When I think about the topic of corporate cultures, I believe the distinctions between Colgate-Palmolive and Procter & Gamble are worth addressing. Both firms are blue-chip stocks with records of dividend payments dating back to the 1890s, and both firms are rightly held in the portfolios of those who choose to invest with a generational mindset.

And yet, the performance of Colgate-Palmolive has greatly eclipsed that of Procter & Gamble over most recent and long time periods. The biggest difference is that investors in Colgate-Palmolive (CL) stock have almost quintupled their investment over the past twenty years while investors in Procter & Gamble (PG) have not even doubled their returns. What is the basis for the discrepancy between these two iconic companies?
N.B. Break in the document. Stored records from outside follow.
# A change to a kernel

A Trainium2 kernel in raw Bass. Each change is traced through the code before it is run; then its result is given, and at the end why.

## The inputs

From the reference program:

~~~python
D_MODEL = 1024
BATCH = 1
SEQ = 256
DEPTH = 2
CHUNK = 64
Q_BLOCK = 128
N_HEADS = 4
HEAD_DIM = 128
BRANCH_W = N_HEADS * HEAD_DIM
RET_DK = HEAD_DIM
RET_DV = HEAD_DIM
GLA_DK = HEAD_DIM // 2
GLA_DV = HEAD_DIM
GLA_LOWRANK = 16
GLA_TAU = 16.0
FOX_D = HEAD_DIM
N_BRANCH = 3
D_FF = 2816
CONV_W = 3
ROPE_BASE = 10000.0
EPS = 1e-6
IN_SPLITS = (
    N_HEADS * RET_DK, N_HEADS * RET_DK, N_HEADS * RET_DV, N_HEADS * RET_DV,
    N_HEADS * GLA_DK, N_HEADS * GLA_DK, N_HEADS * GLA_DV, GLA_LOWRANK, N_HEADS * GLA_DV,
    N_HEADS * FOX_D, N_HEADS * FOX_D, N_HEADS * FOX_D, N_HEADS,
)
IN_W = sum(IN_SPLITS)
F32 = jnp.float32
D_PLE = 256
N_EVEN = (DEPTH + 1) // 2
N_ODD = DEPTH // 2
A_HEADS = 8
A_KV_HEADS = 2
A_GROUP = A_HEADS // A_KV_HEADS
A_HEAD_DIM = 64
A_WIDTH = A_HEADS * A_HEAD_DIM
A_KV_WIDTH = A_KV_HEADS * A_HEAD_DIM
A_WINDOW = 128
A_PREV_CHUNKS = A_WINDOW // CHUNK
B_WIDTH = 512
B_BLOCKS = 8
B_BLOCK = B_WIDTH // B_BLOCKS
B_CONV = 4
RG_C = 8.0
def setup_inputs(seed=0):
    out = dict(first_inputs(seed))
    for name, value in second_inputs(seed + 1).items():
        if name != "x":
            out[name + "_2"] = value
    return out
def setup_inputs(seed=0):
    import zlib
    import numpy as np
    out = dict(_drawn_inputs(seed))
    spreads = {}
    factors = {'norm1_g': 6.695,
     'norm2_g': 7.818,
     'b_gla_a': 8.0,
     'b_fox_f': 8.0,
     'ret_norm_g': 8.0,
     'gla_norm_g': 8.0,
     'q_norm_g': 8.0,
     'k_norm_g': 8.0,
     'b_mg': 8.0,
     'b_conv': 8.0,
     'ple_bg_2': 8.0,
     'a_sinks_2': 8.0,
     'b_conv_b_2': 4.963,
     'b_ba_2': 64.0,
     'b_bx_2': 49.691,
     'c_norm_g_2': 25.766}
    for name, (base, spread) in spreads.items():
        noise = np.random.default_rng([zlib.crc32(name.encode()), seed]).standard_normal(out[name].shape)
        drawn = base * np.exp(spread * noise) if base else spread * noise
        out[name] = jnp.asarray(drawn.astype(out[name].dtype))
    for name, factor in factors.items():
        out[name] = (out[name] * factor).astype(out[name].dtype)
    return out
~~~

The answer, in part, is that Colgate-Palmolive has enabled a culture of experimentation for product/top-line growth whereas Procter & Gamble has tried to appease Wall Street’s earning estimates by cutting costs. Colgate-Palmolive which invests slightly more each year in capital spending, is in sharp contrast to Procter & Gamble’s capital spending cuts that began in earnest in 2012. While that is useful for maintaining the status quo with earnings, the consequence is that sales have declined by 0.5% annually over the past five years. Other than the introduction of Tide Pods in 2012, Procter & Gamble has not been particularly innovative.
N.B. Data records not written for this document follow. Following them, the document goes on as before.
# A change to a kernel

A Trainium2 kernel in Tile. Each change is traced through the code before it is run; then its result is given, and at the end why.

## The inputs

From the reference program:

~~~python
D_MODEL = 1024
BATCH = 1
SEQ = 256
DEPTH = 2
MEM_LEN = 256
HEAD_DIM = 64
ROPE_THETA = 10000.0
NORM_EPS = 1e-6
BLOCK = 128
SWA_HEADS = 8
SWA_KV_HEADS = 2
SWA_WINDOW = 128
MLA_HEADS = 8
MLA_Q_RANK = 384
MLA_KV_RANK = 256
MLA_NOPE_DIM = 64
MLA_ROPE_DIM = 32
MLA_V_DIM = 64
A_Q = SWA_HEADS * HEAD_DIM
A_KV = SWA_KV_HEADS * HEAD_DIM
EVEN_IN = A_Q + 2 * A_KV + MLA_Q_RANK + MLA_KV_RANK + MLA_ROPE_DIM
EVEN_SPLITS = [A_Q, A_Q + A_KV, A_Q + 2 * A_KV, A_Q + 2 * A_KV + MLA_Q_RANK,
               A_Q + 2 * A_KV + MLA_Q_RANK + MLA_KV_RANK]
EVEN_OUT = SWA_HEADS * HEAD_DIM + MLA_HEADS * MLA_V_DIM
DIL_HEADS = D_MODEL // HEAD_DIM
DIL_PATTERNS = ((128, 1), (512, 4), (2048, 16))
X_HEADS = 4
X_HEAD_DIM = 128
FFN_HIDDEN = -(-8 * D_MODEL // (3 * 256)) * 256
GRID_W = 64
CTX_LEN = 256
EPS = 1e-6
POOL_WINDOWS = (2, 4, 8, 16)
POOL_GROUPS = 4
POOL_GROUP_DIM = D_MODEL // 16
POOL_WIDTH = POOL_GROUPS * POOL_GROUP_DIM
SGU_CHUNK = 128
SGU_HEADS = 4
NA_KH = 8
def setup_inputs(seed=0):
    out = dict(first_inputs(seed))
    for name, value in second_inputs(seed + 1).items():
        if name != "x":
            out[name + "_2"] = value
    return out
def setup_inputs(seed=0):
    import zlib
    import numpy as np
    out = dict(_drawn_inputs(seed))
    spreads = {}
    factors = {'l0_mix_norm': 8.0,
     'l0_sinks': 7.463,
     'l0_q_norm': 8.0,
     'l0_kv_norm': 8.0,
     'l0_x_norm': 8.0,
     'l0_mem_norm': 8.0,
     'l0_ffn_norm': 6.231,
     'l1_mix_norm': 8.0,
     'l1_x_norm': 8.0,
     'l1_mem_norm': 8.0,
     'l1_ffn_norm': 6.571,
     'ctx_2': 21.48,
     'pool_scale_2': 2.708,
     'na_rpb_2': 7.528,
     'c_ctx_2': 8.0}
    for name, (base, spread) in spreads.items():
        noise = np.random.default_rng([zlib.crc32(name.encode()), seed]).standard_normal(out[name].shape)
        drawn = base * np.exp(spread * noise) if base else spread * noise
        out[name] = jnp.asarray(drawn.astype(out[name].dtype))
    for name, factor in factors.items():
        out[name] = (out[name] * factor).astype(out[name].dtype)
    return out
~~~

Meanwhile, at Colgate-Palmolive, business-line failures such as the “Maniac” cosmetic line and Fresh Feliners (a cat dedorant) have been tolerated because they have been more than offset by the various dog-food formula innovations under the Hill’s brand (i.e. high-performance and diet brands that sell at extreme markups but pet owners woof down).

Earlier this year Procter & Gamble announced it is embarking on a two-stage cost-cutting program to eliminate approximately $1.1 billion in annual expenses.
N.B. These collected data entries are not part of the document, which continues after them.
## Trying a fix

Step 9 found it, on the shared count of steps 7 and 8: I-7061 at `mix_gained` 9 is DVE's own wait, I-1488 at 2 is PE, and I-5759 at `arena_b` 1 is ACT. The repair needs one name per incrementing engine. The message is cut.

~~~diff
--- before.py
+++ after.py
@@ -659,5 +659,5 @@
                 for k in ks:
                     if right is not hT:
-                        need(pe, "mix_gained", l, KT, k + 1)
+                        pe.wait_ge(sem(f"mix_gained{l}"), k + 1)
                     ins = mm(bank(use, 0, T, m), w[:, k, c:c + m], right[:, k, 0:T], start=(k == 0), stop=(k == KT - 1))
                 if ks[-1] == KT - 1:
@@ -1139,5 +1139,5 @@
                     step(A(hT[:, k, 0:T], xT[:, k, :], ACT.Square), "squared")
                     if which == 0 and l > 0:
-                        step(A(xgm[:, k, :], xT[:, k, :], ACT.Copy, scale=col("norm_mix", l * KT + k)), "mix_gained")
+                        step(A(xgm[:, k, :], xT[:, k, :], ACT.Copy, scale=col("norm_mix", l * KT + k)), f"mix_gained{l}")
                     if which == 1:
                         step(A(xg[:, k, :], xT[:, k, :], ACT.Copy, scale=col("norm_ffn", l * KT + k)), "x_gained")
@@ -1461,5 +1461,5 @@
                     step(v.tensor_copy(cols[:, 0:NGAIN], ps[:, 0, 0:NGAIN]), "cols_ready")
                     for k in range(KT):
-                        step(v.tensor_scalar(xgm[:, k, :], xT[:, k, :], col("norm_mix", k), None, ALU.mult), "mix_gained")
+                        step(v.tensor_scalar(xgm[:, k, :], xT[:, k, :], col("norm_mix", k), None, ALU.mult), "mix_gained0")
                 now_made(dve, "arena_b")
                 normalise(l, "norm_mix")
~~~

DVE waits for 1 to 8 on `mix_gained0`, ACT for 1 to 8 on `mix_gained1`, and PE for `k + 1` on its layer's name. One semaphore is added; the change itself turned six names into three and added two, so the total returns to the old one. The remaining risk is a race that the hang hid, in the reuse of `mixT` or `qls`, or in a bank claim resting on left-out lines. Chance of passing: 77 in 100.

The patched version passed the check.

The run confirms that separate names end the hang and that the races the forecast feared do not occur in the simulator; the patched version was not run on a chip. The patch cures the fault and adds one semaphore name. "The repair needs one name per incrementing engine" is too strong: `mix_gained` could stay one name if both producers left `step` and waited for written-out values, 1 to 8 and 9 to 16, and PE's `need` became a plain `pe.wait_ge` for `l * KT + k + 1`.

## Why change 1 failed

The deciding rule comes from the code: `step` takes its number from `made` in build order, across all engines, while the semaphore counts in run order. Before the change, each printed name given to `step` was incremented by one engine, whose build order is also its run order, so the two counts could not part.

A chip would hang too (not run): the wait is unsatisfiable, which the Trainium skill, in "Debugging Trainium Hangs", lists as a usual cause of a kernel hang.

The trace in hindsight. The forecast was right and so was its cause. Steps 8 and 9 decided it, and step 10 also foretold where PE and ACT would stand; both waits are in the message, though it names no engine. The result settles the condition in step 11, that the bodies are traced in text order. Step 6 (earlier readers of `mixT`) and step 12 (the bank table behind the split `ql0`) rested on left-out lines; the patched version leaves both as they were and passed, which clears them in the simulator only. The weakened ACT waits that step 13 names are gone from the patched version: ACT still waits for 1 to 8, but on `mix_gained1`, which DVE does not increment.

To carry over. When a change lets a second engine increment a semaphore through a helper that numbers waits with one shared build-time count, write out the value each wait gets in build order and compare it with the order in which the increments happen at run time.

Such a move is pound foolish. It is not a coincidence that Gillette had to cut its prices by an astounding 20% over the past year. The brand equity has declined because the company’s capital expenditures have declined and the marketing support. If you aren’t building a better mousestop nor are you conveying the fashionability of your mousetrap, brand decay is inevitable. When Gillette was an independent company, it would do things like become the exclusive sponsor of the World Series or certain college bowl games. Retreating from this advertising perch does have brand consequences.

Meanwhile, the Colgate-Palmolive brand is taking over the retail store aisle by constantly investing in new anti-cavity measures, marketing extensively, and, perhaps critically, establishing brand loyalty at a young age by airing advertisements on TV channels that are watched by children so that they will develop a sense that Colgate is the “point of reference” as they age and eventually enter the toothpaste market on their own.

So far, when Colgate-Palmolive has cut costs, the cost cuts have generally been focused on the distribution of the products, but not advertising or the development of future business lines, which are the lifeblood of the firm’s future growth.

As a result, I think Colgate-Palmolive shareholders are going to absolutely crush it over the coming 25-50 years. Unlike most blue-chips, Colgate has a long runway ahead of it because it is not quite as big as people think (Procter & Gamble is six times the size of Colgate-Palmolive). Since 1970, it has turned a $10,000 investment into approximately $4 million. It has a stable of brands that appear impervious to the Amazon effect. It is the most trusted name in toothpaste. Aside from the Venezuela currency devaluation effect on earnings, there have been no two-year periods in which Colgate failed to raise earnings in the past forty years. It is the “growthy” blue-chip that not only preserves wealth, but goes out there and creates it.